### Material provided
☆ ☆ ☆ ☆ ☆
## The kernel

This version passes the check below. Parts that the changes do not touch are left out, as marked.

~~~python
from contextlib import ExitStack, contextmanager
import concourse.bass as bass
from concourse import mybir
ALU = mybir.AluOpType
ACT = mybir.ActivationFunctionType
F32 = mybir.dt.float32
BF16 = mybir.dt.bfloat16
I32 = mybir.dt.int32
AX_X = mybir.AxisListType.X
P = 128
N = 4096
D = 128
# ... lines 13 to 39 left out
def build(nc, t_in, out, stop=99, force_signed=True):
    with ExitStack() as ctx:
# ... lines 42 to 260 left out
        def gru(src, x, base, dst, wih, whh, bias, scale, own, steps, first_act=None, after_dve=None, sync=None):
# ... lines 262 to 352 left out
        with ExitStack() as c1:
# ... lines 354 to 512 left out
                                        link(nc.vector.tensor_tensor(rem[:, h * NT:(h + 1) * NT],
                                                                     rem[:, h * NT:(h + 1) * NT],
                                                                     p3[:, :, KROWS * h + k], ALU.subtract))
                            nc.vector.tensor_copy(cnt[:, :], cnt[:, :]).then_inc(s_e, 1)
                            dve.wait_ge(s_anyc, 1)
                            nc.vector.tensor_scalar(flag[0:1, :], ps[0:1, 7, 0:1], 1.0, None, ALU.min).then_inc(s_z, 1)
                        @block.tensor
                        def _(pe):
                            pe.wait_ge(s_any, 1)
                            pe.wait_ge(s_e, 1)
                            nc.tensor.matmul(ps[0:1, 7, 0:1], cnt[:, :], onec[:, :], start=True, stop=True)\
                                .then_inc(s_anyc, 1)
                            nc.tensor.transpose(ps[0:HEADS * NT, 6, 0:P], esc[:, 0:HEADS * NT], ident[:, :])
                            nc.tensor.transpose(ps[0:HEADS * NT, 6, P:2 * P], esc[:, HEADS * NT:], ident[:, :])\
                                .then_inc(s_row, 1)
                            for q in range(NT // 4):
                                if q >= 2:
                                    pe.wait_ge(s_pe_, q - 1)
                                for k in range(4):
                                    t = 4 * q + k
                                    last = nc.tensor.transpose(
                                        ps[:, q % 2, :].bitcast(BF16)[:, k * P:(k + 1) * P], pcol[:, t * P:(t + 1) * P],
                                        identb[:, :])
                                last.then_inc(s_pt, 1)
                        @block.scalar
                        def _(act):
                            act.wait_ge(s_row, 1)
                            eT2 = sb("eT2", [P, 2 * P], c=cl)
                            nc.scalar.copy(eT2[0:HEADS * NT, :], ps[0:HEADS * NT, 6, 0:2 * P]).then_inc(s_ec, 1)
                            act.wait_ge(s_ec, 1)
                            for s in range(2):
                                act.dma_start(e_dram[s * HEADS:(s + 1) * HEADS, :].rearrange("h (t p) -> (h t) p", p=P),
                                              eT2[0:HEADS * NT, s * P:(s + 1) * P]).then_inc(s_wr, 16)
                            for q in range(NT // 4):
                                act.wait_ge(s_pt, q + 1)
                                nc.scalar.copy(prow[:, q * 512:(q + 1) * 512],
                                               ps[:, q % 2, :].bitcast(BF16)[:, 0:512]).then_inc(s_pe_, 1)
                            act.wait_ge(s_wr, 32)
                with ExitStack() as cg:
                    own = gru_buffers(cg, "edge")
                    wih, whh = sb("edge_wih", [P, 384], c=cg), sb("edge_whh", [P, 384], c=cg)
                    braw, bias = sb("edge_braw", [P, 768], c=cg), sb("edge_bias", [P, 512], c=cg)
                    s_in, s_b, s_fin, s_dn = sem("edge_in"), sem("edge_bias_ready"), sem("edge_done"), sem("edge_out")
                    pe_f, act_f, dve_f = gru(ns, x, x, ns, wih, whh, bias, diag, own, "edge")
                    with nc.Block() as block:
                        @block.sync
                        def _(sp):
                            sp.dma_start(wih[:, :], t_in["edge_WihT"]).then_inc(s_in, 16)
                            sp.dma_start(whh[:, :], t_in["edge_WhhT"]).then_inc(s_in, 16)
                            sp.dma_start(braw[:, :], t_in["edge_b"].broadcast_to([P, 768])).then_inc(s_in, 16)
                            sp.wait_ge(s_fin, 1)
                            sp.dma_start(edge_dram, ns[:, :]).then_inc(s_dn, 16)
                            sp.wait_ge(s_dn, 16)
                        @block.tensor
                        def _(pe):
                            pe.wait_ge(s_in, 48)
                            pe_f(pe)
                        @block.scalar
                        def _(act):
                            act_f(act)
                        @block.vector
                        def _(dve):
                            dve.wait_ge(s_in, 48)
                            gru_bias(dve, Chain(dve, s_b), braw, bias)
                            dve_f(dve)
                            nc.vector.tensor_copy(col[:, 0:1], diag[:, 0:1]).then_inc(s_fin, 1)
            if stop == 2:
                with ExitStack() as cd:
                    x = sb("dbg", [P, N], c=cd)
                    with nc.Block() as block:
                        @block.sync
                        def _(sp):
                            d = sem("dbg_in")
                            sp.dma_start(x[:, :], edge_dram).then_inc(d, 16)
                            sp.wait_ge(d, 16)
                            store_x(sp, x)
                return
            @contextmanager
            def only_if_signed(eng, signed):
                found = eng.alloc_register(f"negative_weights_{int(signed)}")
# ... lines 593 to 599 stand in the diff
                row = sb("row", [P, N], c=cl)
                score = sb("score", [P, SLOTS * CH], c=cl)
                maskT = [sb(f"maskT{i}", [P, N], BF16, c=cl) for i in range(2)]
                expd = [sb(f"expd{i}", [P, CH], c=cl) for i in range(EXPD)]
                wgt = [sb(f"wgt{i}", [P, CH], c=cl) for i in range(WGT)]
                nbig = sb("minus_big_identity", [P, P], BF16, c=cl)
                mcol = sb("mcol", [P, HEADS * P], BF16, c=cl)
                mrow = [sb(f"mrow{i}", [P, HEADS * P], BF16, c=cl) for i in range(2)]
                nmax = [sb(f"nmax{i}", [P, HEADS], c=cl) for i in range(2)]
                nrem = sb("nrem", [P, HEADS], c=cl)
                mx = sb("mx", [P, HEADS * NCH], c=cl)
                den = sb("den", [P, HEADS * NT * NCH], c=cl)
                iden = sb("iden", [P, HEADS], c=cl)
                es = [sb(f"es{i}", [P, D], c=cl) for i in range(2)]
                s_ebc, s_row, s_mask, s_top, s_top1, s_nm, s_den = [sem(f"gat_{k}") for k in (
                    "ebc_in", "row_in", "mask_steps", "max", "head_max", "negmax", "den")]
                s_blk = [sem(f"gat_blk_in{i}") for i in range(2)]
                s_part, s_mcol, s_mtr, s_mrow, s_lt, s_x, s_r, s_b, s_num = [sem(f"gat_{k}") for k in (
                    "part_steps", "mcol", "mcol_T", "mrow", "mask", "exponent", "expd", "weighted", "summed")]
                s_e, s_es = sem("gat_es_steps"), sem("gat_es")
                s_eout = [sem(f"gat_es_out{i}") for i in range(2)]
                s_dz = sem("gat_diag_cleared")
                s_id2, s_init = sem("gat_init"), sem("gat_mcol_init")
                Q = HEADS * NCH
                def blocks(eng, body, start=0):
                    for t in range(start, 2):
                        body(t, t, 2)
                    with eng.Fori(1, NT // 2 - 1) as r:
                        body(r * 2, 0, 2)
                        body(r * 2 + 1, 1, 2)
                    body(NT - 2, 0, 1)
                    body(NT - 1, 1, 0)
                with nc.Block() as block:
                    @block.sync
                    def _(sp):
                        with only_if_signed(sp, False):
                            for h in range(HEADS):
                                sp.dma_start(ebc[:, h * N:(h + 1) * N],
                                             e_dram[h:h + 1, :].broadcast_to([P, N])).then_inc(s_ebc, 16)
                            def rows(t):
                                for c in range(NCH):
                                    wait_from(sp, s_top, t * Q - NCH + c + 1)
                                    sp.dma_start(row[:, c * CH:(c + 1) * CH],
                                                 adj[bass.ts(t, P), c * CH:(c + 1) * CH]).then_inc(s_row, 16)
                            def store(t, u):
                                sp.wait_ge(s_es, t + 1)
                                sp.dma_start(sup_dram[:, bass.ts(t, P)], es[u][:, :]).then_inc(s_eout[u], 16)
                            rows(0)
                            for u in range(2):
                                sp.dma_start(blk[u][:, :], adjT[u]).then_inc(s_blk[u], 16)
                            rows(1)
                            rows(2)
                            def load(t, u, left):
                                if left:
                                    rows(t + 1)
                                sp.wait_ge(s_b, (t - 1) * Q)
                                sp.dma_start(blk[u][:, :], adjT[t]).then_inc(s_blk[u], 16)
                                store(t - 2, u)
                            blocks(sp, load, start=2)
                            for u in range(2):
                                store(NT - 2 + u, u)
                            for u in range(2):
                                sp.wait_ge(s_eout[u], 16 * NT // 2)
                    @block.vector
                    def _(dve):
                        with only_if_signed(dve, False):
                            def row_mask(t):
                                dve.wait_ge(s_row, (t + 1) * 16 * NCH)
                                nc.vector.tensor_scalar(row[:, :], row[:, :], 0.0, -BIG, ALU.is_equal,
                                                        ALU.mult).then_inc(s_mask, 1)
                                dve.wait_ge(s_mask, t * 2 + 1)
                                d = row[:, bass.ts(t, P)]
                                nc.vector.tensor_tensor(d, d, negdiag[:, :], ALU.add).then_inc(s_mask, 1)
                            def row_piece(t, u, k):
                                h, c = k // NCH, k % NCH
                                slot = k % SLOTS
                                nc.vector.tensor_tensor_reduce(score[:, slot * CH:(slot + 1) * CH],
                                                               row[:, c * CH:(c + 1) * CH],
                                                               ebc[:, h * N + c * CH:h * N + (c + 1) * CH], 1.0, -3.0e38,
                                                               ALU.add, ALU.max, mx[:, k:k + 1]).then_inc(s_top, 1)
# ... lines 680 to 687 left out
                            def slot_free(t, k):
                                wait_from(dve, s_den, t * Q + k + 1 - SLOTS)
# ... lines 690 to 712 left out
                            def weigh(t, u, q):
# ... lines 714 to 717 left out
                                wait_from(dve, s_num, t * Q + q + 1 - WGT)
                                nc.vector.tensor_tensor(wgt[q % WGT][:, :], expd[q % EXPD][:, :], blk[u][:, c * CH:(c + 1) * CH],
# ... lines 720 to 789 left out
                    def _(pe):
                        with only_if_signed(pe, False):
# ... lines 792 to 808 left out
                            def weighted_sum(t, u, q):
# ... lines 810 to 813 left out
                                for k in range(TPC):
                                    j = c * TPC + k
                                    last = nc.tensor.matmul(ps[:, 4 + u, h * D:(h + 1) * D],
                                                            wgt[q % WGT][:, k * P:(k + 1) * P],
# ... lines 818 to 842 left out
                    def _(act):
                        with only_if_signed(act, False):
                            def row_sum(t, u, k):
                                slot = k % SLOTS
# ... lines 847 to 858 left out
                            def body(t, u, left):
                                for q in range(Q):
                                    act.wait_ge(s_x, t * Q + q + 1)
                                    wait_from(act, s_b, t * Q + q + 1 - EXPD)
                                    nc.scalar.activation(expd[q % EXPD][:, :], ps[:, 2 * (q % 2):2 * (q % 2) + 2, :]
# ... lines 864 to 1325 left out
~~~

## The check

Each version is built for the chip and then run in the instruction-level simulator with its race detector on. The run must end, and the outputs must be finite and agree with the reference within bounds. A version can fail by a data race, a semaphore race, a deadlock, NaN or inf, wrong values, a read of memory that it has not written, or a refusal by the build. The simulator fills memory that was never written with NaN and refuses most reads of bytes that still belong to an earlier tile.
☆ ☆ ☆ ☆ ☆
### Task to carry out
Only certain lines are wanted. Please return exactly those from the top of the data through the line with "None, ALU.min).then_inc(s_z, 1)".

### Response to the exercise
## The kernel

This version passes the check below. Parts that the changes do not touch are left out, as marked.

~~~python
from contextlib import ExitStack, contextmanager
import concourse.bass as bass
from concourse import mybir
ALU = mybir.AluOpType
ACT = mybir.ActivationFunctionType
F32 = mybir.dt.float32
BF16 = mybir.dt.bfloat16
I32 = mybir.dt.int32
AX_X = mybir.AxisListType.X
P = 128
N = 4096
D = 128
# ... lines 13 to 39 left out
def build(nc, t_in, out, stop=99, force_signed=True):
    with ExitStack() as ctx:
# ... lines 42 to 260 left out
        def gru(src, x, base, dst, wih, whh, bias, scale, own, steps, first_act=None, after_dve=None, sync=None):
# ... lines 262 to 352 left out
        with ExitStack() as c1:
# ... lines 354 to 512 left out
                                        link(nc.vector.tensor_tensor(rem[:, h * NT:(h + 1) * NT],
                                                                     rem[:, h * NT:(h + 1) * NT],
                                                                     p3[:, :, KROWS * h + k], ALU.subtract))
                            nc.vector.tensor_copy(cnt[:, :], cnt[:, :]).then_inc(s_e, 1)
                            dve.wait_ge(s_anyc, 1)
                            nc.vector.tensor_scalar(flag[0:1, :], ps[0:1, 7, 0:1], 1.0, None, ALU.min).then_inc(s_z, 1)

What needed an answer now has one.